Only the lines from the start of the data through the one containing "### What to carry to other kernels" belong in your answer; return them exactly.

== DATA IN THIS EXERCISE

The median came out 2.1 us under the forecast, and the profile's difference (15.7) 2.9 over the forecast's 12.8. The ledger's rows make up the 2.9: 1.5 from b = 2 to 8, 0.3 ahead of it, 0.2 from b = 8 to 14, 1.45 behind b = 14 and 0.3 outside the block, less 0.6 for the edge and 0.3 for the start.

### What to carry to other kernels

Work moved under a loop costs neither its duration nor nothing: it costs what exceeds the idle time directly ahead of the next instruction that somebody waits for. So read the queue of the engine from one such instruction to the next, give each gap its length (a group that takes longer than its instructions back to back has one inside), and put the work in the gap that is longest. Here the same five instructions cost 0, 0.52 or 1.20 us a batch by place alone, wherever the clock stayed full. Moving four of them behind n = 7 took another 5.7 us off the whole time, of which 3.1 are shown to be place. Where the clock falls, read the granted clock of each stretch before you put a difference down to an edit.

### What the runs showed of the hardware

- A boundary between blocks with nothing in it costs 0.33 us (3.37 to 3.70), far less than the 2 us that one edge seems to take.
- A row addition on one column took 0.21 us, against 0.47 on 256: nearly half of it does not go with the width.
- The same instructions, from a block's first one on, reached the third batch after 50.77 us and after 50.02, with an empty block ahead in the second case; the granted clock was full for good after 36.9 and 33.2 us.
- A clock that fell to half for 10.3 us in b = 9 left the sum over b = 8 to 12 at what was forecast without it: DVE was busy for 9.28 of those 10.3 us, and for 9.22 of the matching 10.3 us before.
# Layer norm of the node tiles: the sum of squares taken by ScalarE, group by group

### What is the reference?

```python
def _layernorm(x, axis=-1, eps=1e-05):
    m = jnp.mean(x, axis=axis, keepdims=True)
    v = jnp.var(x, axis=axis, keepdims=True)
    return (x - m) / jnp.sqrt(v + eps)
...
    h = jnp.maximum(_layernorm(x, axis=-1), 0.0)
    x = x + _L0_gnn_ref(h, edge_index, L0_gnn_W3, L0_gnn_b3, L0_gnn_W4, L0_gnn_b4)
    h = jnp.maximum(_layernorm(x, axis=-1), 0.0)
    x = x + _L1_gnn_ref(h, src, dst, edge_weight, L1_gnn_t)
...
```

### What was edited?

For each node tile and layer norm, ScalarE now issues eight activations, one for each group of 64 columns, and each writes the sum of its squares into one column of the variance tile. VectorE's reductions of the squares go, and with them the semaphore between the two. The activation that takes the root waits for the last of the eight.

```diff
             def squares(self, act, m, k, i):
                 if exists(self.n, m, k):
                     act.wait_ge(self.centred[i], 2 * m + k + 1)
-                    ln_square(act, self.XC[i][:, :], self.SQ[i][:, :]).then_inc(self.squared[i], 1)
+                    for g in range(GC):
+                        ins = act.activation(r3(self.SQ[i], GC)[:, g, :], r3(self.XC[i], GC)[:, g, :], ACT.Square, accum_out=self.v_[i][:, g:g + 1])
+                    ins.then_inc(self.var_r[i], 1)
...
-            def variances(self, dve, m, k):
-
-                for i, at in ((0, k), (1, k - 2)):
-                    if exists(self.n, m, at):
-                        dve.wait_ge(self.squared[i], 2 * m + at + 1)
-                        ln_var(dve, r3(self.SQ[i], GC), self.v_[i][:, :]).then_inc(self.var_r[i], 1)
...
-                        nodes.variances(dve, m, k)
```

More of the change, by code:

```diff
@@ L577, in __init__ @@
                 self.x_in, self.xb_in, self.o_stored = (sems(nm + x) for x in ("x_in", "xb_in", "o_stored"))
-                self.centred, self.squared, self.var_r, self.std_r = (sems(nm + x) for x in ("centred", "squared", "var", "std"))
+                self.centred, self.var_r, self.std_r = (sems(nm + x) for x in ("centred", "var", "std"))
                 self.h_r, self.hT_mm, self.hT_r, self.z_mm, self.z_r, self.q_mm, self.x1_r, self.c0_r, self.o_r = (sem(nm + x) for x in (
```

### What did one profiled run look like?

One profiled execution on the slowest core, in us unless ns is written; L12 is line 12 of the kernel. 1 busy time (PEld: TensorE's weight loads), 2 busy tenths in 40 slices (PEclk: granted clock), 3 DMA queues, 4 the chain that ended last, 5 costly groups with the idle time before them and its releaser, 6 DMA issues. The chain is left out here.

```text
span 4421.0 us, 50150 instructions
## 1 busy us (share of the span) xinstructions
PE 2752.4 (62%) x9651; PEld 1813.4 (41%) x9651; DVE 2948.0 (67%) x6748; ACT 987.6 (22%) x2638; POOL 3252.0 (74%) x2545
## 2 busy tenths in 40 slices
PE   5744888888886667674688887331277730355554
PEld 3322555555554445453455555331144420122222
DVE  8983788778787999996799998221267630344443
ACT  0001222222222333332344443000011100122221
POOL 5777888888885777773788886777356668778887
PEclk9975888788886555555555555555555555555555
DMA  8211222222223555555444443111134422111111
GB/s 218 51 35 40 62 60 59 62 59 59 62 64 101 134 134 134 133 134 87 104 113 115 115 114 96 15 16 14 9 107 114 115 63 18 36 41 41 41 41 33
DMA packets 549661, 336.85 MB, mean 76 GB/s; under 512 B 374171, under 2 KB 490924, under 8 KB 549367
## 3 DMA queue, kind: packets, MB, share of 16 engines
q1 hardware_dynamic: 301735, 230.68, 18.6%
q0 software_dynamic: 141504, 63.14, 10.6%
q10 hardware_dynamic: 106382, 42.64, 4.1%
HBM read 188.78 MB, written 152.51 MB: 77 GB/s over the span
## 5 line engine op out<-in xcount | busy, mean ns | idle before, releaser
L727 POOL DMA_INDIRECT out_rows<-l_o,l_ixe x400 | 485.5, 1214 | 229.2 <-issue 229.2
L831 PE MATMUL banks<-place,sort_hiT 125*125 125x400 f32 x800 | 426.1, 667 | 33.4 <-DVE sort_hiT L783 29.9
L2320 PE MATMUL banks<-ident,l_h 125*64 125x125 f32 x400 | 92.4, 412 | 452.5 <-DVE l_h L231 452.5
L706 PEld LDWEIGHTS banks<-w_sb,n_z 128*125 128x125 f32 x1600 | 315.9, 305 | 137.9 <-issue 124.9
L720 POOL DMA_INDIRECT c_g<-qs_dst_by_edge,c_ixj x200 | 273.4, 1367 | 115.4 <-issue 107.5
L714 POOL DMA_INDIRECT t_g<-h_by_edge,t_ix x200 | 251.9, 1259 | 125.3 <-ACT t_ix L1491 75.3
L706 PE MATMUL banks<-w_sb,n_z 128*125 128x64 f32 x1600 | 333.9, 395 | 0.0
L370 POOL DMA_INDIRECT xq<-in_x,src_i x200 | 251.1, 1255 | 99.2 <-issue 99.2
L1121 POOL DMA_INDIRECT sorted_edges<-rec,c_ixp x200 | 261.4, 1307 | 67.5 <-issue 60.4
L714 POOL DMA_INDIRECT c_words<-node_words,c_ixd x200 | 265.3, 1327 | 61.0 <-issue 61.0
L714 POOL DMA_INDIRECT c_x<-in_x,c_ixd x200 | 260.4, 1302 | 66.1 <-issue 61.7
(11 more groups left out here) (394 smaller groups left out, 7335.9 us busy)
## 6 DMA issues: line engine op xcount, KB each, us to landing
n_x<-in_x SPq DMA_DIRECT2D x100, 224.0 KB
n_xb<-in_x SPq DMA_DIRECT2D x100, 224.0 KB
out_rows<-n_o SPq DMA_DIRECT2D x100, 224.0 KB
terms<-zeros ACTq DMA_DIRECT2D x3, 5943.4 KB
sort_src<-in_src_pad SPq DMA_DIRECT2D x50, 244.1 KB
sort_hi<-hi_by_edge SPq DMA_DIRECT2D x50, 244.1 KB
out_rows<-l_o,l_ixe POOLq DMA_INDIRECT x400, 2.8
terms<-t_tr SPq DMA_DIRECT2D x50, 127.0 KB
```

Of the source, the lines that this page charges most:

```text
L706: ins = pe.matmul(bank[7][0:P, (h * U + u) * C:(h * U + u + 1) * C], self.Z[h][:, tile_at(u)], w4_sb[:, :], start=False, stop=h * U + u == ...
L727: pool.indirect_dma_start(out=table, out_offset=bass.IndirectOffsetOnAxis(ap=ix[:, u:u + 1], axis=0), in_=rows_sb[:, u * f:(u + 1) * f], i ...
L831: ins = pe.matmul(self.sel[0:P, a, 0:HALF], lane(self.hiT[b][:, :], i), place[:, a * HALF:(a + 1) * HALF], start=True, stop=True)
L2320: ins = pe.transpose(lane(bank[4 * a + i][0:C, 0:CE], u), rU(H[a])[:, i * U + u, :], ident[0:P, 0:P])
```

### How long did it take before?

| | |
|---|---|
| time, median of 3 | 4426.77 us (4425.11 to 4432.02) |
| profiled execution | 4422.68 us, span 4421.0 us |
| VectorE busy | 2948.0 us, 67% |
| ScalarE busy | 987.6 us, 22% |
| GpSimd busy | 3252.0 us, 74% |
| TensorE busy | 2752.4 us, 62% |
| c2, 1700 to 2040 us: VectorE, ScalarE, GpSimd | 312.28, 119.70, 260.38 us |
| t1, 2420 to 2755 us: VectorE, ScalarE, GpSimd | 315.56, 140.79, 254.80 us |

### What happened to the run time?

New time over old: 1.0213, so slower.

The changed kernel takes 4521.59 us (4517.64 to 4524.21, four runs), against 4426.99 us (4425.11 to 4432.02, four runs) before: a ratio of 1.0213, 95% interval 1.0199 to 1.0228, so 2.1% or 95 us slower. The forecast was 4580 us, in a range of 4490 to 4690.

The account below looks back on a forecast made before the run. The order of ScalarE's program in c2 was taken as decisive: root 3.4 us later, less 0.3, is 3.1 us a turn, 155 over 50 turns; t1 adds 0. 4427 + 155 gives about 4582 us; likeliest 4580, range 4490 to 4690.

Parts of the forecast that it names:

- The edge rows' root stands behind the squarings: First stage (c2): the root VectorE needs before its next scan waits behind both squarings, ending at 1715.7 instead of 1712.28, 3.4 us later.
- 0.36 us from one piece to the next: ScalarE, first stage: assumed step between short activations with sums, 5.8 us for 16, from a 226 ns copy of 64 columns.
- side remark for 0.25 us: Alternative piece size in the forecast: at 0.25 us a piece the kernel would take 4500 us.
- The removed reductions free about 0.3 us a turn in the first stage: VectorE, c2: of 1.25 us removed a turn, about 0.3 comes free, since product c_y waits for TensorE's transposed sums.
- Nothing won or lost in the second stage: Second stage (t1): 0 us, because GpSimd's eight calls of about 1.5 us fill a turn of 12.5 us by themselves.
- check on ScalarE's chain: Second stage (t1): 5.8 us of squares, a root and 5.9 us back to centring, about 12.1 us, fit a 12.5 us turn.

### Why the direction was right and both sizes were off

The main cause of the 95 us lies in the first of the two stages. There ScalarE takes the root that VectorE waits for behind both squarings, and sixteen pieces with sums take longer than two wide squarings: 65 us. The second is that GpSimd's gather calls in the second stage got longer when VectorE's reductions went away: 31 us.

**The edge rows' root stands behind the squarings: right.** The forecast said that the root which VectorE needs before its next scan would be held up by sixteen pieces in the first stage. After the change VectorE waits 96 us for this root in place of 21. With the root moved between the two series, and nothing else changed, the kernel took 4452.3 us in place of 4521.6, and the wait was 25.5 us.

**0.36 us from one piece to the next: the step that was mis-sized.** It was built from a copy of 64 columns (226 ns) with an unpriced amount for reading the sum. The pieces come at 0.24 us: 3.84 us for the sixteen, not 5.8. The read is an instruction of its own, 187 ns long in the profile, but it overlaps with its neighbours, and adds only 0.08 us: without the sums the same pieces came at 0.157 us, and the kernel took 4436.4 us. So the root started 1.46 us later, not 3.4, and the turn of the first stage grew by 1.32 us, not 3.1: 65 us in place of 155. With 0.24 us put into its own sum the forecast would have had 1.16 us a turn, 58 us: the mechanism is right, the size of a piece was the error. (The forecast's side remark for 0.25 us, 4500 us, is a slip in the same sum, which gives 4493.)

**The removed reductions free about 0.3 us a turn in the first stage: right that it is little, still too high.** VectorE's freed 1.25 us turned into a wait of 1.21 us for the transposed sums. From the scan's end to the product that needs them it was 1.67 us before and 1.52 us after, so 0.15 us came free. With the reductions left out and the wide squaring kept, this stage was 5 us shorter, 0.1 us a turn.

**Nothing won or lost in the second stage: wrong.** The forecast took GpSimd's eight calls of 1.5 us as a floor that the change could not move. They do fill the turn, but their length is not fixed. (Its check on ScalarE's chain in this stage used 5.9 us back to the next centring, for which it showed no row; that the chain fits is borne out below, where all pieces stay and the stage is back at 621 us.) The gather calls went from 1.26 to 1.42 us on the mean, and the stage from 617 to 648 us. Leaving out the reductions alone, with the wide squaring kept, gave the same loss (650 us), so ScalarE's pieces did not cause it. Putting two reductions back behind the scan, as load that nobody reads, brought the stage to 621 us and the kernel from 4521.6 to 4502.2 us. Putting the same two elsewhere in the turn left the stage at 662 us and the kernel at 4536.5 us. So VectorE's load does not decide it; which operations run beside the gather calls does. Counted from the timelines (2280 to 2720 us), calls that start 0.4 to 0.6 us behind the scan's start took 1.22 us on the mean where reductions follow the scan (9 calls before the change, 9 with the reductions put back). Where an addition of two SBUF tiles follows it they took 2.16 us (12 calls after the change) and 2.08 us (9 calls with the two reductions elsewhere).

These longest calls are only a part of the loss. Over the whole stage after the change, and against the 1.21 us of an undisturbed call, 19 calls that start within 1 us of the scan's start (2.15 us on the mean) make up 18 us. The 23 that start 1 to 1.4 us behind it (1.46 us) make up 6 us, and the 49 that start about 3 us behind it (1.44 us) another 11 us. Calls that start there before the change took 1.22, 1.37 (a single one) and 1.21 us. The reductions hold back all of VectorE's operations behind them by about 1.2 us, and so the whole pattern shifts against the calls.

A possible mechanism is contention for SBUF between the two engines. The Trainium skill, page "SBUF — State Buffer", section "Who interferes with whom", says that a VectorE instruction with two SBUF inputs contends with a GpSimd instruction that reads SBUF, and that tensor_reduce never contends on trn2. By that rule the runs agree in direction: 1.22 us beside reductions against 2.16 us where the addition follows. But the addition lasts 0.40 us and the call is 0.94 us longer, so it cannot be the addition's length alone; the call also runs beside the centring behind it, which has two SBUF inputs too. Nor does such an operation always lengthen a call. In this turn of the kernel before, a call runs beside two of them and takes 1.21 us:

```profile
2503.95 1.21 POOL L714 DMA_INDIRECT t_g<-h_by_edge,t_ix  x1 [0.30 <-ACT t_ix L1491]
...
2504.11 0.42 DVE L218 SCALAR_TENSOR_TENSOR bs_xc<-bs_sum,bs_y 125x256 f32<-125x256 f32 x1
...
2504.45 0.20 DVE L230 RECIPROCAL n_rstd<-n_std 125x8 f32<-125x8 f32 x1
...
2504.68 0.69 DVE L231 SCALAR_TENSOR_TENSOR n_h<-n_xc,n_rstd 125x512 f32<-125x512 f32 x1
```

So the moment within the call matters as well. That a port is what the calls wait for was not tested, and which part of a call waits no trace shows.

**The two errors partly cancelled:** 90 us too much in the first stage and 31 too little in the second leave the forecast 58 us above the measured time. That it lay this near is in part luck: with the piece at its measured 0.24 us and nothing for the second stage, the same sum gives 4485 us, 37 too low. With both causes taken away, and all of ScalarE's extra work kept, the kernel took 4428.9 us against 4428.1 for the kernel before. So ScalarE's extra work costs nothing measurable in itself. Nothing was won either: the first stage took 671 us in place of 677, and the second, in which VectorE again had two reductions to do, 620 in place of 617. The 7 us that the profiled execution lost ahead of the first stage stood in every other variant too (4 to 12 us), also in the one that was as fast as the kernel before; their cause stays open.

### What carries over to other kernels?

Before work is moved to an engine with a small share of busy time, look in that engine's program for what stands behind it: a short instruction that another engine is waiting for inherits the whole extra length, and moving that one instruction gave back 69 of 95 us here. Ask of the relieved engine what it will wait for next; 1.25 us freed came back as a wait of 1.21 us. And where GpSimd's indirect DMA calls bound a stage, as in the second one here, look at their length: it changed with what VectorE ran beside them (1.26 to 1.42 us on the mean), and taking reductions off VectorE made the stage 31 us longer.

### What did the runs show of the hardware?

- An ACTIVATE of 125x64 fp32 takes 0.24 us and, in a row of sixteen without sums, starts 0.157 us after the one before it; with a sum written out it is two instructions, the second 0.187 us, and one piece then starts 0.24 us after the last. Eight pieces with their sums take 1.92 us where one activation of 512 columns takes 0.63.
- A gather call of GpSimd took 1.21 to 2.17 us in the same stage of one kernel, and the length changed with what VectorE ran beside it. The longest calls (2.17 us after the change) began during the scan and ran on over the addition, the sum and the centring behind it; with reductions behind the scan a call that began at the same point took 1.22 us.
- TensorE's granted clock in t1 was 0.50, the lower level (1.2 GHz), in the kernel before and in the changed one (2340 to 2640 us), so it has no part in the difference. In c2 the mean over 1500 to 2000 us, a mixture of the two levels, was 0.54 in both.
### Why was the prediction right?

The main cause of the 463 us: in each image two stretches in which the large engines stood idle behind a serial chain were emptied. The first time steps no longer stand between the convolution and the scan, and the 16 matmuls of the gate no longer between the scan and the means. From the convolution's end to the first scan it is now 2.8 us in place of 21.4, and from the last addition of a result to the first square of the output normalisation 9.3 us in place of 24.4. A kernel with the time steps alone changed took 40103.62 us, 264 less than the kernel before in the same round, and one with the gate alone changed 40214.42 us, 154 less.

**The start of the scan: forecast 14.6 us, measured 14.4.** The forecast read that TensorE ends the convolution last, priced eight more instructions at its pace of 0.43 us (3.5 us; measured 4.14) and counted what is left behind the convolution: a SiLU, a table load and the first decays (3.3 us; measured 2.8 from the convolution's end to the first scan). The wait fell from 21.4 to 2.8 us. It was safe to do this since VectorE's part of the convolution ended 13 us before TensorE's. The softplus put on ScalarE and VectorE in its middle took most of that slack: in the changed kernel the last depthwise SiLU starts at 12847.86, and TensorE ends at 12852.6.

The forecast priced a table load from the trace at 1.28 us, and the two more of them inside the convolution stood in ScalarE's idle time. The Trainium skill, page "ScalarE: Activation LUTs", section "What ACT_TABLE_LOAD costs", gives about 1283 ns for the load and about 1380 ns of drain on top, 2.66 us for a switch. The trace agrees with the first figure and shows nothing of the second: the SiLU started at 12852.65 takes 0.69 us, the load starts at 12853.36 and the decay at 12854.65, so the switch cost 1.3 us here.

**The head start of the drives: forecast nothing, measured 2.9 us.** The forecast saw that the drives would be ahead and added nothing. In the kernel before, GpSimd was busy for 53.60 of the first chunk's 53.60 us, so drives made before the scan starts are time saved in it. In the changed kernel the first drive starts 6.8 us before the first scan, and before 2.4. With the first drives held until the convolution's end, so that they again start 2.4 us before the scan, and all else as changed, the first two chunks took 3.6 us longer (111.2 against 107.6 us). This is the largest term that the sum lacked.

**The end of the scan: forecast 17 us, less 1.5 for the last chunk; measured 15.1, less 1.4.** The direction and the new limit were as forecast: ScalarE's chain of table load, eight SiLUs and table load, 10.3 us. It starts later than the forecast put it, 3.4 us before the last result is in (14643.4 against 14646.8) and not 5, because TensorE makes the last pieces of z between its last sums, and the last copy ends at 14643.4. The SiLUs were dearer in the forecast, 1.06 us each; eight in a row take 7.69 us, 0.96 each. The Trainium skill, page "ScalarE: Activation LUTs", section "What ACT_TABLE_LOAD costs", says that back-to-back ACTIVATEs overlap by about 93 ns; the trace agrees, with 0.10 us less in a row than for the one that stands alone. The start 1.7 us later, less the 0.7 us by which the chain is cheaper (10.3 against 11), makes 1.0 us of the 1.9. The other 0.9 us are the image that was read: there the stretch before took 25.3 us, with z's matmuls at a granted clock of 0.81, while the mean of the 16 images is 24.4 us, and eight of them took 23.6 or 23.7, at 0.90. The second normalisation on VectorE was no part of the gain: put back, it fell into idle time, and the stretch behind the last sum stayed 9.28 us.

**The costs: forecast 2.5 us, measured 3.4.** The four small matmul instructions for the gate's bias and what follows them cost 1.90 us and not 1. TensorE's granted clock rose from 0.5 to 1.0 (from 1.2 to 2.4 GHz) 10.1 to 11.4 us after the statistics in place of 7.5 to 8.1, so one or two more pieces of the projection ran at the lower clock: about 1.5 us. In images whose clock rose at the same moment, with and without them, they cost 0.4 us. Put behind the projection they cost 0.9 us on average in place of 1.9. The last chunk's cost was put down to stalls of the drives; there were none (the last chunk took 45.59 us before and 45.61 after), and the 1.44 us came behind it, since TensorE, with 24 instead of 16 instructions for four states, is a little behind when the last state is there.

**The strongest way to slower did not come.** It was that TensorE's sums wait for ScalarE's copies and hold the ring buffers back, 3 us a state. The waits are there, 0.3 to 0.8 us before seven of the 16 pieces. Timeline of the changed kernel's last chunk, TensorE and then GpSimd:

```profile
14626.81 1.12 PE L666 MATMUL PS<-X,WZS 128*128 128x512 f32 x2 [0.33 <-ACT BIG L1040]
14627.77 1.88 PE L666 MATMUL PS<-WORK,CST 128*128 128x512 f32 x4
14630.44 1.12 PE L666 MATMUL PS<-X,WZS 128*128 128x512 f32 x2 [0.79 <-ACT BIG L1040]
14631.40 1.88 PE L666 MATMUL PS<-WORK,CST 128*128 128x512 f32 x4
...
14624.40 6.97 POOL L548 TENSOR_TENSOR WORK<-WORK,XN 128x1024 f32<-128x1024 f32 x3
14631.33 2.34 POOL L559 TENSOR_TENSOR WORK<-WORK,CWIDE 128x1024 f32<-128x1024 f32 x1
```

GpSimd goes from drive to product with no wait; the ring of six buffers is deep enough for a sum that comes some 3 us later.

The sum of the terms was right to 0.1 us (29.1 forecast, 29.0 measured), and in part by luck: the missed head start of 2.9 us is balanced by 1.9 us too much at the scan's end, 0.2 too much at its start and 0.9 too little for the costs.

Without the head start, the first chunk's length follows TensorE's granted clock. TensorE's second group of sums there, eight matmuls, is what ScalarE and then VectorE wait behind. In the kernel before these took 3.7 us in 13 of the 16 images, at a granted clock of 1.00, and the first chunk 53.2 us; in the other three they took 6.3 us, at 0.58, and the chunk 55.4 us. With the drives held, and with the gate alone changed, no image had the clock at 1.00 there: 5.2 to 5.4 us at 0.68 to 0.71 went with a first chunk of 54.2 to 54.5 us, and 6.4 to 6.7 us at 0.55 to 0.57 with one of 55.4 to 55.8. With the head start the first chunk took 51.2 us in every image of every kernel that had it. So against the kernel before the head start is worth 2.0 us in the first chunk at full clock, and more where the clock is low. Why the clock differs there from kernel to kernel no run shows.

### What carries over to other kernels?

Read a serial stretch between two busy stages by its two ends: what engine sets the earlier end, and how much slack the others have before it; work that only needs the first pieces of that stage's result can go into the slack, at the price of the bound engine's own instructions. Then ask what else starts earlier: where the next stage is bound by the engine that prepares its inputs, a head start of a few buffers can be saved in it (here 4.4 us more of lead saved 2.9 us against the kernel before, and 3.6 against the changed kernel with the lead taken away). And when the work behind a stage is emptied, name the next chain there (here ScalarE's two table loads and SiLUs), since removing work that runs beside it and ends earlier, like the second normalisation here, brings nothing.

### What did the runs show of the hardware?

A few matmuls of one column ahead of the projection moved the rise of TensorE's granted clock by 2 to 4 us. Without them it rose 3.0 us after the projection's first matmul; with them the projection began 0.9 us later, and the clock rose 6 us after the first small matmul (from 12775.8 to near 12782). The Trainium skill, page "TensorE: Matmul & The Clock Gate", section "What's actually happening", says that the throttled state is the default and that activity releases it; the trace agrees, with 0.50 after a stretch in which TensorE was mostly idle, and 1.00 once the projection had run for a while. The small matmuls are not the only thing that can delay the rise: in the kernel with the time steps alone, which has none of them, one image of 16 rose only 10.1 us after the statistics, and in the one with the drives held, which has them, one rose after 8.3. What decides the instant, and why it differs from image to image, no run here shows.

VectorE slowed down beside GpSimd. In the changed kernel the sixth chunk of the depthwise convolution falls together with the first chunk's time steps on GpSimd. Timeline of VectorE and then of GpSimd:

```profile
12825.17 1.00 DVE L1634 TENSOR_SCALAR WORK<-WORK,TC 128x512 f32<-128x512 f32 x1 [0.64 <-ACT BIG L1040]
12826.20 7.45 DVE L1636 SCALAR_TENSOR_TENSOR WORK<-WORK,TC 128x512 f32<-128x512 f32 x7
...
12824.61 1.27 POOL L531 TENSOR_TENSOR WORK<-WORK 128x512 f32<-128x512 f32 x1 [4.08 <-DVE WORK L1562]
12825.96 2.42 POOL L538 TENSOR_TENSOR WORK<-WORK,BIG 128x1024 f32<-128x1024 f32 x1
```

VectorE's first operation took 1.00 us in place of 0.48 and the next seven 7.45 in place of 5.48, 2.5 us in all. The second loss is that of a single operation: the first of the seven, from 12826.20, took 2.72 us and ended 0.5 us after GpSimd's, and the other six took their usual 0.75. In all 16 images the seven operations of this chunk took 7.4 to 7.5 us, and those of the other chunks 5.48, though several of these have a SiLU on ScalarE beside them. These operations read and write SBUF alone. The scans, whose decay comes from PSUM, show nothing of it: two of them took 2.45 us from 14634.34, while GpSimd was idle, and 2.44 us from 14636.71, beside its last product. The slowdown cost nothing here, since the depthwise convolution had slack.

====

*RESULT OF THE TASK*.
The median came out 2.1 us under the forecast, and the profile's difference (15.7) 2.9 over the forecast's 12.8. The ledger's rows make up the 2.9: 1.5 from b = 2 to 8, 0.3 ahead of it, 0.2 from b = 8 to 14, 1.45 behind b = 14 and 0.3 outside the block, less 0.6 for the edge and 0.3 for the start.

### What to carry to other kernels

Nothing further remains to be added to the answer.